* About this exercise *
Which lines of the data below hold "None"? Copy each of them.

%%

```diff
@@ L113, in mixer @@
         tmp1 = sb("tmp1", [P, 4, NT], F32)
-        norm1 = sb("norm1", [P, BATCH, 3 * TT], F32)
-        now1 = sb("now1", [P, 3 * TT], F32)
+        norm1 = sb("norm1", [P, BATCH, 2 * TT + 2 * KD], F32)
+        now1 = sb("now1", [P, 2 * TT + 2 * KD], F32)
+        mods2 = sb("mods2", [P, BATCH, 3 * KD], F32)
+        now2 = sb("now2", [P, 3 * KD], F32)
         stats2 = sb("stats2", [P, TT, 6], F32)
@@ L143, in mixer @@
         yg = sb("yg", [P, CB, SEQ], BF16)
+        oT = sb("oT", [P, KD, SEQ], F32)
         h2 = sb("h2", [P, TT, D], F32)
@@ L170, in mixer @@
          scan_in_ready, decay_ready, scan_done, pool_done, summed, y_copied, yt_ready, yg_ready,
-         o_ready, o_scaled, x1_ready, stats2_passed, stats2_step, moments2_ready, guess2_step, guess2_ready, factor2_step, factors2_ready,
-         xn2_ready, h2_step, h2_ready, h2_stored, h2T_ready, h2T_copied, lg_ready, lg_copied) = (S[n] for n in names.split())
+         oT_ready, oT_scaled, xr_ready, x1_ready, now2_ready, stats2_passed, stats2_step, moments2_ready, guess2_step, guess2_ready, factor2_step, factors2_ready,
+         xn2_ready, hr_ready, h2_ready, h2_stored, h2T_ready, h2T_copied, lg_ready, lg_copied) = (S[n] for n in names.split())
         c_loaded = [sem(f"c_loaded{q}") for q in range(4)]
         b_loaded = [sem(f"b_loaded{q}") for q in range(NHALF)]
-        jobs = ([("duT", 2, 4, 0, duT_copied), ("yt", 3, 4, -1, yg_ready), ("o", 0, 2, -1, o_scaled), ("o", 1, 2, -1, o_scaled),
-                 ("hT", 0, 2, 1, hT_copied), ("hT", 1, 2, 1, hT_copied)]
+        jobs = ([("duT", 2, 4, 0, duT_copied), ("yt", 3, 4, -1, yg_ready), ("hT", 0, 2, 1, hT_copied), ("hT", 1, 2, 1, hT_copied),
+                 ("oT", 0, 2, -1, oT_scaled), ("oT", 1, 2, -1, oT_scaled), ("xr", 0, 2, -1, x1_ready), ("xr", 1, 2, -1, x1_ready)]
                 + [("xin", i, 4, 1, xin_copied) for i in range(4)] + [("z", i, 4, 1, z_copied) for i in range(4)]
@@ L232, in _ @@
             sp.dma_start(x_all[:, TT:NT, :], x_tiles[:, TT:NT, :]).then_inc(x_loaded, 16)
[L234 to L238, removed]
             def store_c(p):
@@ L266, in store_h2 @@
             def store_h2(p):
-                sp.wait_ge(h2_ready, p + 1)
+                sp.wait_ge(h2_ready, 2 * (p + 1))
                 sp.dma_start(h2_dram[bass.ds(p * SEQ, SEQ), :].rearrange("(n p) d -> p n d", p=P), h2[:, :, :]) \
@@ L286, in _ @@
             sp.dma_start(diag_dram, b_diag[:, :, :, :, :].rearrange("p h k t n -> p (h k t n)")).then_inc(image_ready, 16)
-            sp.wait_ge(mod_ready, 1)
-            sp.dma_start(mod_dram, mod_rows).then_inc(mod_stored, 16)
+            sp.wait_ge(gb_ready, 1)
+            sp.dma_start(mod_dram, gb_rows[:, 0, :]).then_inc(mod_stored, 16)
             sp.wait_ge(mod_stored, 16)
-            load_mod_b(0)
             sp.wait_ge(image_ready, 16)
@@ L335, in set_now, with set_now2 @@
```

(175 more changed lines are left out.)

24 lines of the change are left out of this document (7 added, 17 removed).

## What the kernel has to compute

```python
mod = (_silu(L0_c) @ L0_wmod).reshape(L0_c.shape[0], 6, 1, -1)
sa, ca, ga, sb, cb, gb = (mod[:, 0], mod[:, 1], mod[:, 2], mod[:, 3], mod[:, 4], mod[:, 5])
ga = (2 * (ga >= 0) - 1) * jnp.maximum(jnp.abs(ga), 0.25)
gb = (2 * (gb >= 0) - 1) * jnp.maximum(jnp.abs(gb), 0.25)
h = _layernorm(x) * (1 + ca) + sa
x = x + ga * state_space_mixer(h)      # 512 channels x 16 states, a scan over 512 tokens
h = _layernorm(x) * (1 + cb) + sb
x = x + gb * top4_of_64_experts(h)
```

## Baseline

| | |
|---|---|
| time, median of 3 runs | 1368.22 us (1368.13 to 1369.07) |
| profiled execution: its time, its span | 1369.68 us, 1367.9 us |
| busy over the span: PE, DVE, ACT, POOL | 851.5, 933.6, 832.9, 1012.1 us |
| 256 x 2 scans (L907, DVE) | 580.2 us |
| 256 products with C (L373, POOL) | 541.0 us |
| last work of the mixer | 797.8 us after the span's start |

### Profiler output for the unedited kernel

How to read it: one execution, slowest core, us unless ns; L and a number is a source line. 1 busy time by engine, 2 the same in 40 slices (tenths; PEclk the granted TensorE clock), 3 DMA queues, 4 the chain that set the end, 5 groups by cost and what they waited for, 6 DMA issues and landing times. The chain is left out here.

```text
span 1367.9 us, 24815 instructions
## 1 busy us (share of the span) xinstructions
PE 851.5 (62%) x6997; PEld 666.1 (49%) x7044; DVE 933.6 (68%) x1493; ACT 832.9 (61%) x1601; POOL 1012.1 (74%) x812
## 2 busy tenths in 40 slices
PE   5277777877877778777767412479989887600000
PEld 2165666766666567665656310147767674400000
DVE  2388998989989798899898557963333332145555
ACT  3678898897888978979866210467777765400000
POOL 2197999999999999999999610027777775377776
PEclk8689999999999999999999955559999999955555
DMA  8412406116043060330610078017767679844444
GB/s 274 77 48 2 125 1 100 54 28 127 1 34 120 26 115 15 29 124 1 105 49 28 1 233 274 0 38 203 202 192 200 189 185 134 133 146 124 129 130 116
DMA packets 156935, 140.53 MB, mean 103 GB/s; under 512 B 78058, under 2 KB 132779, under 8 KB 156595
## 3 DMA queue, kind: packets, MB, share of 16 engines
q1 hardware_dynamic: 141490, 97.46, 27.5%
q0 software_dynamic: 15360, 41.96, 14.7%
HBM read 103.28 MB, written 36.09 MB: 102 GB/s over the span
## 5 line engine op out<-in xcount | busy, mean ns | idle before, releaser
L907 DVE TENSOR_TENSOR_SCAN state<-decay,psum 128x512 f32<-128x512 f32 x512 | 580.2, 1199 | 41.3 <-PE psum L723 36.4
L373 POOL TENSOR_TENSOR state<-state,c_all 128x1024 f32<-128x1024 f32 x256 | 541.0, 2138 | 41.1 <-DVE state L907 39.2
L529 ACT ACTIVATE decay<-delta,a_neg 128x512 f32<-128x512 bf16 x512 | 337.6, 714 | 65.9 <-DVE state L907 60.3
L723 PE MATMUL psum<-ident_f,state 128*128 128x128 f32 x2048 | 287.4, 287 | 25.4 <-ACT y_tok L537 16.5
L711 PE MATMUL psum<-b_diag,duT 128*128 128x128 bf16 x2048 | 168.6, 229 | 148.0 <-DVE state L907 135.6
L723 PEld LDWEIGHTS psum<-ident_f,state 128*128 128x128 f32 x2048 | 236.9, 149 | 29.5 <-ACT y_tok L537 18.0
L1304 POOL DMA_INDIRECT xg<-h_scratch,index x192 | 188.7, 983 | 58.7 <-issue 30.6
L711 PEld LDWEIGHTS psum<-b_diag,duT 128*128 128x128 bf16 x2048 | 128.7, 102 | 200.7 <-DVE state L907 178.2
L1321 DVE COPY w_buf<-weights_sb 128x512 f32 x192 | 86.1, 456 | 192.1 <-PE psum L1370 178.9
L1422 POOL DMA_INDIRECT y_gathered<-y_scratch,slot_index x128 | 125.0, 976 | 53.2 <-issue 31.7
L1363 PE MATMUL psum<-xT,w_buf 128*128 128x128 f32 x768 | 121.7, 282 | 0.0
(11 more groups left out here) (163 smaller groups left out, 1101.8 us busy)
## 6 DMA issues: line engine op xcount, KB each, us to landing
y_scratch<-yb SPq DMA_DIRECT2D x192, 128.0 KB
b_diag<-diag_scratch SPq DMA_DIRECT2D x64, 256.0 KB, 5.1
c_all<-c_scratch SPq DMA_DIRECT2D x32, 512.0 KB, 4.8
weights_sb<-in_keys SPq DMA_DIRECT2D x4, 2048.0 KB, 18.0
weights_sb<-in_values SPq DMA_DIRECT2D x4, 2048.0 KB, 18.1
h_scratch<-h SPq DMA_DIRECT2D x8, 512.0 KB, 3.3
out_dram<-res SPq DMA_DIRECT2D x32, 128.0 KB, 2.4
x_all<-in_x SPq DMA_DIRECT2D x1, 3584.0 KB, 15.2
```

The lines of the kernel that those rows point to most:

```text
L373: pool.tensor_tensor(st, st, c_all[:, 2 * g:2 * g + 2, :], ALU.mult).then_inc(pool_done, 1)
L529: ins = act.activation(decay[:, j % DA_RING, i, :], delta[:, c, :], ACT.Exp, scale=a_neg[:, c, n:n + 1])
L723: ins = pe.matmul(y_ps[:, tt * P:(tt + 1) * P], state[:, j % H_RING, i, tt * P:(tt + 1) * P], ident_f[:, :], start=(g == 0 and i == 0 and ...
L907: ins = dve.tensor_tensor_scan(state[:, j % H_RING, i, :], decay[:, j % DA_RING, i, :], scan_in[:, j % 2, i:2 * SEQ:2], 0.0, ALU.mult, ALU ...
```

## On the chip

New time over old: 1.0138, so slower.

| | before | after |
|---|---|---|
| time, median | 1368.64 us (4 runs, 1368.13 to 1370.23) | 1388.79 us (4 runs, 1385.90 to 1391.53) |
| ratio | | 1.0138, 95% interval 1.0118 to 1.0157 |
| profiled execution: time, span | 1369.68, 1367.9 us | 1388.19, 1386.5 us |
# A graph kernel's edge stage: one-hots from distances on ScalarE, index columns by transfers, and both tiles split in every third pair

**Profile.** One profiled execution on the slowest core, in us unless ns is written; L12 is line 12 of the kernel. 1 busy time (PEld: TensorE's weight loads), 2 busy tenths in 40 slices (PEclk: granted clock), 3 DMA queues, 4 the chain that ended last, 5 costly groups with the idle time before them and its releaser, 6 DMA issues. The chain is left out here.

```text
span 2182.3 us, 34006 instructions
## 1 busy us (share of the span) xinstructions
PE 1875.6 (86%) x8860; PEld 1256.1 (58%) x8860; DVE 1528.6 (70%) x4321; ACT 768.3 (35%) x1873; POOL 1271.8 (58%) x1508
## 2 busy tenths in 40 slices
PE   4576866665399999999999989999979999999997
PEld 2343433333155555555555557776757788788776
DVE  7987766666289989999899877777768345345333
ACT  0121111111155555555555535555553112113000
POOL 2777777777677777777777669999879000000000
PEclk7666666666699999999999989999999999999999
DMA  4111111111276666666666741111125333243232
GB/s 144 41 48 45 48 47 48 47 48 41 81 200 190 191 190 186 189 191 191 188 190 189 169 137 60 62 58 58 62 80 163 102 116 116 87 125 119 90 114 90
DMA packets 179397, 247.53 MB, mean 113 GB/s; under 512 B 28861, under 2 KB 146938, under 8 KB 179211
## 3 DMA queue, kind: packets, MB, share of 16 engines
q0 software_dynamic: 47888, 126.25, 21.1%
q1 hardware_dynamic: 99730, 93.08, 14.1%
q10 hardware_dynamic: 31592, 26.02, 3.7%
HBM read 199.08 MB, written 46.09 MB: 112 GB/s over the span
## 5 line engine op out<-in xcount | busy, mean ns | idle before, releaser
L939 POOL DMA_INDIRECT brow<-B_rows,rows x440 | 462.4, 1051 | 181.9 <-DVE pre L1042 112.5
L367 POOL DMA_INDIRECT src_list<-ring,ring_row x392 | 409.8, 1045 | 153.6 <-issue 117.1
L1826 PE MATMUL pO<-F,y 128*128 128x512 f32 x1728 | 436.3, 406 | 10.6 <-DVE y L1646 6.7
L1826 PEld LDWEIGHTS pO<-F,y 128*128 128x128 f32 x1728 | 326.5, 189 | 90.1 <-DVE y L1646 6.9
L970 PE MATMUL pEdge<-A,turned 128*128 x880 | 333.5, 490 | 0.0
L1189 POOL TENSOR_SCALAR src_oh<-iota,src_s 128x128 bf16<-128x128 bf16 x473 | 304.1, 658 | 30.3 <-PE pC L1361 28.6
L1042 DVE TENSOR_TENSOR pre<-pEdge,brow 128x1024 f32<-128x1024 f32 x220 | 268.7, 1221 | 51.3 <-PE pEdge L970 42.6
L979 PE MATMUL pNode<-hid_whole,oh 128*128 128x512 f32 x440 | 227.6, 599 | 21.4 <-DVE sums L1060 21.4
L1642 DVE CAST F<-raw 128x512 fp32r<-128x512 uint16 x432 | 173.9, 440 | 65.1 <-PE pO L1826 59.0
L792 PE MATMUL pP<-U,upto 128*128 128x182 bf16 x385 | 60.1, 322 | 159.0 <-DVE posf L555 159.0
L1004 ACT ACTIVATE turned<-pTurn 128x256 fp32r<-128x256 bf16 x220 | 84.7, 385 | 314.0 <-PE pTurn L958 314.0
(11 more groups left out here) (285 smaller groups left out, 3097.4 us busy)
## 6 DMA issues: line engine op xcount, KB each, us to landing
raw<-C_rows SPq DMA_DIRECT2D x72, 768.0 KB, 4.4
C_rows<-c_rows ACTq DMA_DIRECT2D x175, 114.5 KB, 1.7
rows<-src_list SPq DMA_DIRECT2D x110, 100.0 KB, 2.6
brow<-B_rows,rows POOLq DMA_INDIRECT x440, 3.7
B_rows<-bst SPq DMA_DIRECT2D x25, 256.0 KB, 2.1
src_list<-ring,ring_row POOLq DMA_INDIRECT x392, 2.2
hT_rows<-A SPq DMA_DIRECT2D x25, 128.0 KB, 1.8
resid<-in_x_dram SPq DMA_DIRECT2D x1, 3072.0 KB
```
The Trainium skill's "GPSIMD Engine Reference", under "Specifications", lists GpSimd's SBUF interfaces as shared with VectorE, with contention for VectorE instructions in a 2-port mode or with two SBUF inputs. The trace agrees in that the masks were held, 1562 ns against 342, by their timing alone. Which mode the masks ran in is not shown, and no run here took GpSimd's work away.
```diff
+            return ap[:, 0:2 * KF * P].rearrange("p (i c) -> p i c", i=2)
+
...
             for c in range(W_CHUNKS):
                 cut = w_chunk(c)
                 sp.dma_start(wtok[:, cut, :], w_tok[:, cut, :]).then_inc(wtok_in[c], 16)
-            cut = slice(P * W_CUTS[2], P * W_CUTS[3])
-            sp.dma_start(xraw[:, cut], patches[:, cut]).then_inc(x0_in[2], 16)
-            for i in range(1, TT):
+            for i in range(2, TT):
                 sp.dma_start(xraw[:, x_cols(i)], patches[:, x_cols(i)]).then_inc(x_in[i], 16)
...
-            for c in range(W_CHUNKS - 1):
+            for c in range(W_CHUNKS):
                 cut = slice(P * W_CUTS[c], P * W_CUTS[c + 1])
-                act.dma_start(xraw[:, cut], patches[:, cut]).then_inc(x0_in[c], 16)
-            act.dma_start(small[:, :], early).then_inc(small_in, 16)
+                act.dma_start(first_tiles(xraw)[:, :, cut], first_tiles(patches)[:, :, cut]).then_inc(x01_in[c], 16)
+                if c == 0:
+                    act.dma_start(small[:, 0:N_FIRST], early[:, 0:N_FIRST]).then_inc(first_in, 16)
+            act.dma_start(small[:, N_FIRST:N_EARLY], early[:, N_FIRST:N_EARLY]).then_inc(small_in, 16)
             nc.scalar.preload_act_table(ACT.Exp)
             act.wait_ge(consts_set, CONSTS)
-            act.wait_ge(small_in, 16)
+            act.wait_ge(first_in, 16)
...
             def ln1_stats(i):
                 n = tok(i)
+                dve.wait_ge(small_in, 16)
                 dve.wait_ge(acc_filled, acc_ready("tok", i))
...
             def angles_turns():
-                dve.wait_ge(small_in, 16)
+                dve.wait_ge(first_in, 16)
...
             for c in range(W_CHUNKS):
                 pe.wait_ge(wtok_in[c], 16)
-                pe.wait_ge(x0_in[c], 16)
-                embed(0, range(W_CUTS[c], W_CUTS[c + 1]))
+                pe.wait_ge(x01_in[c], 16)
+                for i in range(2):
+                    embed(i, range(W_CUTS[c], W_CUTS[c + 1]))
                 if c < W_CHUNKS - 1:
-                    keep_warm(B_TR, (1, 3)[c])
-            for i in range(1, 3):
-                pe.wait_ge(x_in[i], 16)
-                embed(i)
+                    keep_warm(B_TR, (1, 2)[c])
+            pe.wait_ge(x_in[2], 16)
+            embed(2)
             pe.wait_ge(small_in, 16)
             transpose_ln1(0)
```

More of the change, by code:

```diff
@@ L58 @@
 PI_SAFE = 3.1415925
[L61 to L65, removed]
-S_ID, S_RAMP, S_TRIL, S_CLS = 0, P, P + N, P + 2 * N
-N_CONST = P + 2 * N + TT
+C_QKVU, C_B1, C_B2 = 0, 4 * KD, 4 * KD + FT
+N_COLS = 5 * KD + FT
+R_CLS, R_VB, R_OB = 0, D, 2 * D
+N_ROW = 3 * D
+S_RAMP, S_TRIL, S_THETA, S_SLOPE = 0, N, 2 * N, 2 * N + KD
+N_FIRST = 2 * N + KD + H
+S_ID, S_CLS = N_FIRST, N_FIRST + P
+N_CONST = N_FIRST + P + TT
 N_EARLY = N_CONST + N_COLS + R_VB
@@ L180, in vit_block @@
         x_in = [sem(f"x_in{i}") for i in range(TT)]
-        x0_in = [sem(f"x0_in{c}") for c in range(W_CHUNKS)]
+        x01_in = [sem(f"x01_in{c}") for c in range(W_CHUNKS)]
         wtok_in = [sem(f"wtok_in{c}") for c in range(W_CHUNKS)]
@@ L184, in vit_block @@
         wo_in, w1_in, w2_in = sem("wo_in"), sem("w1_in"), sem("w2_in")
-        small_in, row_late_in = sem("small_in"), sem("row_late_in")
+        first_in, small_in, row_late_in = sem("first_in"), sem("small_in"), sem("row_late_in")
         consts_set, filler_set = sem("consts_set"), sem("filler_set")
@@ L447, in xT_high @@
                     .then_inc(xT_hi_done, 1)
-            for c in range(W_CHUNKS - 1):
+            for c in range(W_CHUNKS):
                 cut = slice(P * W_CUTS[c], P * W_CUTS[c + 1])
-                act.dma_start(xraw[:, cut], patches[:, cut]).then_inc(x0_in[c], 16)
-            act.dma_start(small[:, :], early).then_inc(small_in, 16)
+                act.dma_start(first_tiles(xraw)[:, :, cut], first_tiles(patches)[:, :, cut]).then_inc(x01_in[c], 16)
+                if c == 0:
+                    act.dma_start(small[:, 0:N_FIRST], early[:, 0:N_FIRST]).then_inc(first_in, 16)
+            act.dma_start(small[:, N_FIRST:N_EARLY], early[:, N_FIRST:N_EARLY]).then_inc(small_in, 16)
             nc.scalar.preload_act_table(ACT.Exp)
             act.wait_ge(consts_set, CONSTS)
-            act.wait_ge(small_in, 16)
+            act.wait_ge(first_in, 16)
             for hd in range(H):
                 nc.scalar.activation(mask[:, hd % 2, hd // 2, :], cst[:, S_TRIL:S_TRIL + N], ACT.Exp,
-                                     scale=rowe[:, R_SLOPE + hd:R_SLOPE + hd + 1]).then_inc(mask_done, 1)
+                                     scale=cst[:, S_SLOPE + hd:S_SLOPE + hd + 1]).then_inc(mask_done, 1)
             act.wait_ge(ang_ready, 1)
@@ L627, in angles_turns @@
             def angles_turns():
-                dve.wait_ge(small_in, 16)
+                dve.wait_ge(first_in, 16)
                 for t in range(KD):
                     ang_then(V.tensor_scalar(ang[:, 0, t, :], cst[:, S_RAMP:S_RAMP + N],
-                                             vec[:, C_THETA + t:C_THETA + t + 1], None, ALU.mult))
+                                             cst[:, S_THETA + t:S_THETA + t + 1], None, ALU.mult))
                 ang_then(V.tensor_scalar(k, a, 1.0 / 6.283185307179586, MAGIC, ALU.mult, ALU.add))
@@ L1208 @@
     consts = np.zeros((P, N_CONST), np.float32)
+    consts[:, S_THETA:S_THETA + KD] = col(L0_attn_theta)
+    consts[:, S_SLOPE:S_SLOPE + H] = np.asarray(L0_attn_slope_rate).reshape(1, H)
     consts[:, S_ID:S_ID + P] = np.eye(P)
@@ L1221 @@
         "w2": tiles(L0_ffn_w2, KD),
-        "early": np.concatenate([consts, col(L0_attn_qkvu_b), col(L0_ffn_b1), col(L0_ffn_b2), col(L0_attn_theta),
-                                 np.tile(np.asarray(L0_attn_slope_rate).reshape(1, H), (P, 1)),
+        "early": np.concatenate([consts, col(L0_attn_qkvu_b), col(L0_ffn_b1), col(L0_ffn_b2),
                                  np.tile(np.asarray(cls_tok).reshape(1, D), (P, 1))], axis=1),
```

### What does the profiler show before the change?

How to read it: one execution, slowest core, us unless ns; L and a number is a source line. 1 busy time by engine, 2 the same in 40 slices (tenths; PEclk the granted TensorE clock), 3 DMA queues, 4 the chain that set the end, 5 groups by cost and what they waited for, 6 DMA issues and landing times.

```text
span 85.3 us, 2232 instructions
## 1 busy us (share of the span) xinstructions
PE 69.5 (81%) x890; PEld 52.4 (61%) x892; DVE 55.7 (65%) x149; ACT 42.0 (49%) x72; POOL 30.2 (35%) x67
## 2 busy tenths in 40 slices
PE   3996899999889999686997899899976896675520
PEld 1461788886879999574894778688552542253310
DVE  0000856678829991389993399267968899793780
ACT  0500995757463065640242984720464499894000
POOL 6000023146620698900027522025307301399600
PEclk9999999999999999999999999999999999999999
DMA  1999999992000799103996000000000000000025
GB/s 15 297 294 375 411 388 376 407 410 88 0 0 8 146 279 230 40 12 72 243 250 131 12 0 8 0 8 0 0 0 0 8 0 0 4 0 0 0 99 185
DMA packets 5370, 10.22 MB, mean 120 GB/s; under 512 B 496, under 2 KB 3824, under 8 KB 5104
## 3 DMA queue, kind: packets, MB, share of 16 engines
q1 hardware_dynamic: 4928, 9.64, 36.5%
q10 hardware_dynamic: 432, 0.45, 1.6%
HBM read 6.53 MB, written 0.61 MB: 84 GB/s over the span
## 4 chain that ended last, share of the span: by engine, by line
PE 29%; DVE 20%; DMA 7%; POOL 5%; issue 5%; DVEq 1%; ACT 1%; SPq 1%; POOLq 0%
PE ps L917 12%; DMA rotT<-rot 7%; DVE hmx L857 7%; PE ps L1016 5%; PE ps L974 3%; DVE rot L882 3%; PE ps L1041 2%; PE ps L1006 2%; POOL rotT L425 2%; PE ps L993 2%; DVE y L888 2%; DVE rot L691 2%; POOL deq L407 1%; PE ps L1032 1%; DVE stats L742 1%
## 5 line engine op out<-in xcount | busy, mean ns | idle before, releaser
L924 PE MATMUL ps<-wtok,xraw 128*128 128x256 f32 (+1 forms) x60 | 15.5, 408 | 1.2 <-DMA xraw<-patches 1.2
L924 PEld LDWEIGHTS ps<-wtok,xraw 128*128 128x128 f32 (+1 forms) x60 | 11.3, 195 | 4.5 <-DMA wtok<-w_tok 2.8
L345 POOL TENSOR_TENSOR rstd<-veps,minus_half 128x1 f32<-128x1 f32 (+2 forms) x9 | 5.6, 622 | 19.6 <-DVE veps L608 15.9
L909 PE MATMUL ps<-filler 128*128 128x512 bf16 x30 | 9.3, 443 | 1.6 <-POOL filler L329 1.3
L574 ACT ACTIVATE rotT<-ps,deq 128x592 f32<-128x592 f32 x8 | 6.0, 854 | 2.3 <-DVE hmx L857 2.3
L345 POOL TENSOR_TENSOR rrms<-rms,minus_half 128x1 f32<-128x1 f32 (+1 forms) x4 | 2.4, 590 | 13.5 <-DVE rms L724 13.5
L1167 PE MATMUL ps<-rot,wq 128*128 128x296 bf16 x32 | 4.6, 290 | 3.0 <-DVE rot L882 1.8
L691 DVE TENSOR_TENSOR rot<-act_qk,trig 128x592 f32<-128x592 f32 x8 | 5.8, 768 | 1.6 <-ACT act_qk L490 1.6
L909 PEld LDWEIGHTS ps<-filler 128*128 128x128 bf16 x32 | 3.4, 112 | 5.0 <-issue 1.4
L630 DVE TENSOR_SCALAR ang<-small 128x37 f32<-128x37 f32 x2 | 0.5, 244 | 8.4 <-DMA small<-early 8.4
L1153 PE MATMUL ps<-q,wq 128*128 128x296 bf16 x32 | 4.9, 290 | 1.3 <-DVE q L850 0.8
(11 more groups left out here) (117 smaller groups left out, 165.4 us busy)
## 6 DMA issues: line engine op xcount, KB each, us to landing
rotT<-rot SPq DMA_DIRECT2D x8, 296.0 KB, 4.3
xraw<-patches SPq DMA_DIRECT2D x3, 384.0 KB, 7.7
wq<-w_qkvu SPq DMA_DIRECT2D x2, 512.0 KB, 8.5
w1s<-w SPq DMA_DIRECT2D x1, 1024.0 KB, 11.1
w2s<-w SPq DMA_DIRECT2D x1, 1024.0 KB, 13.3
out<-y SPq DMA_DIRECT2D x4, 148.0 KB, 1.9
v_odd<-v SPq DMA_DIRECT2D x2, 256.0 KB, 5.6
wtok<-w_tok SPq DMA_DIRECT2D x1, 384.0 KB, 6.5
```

%%

* Answer box *
-                                             vec[:, C_THETA + t:C_THETA + t + 1], None, ALU.mult))
+                                             cst[:, S_THETA + t:S_THETA + t + 1], None, ALU.mult))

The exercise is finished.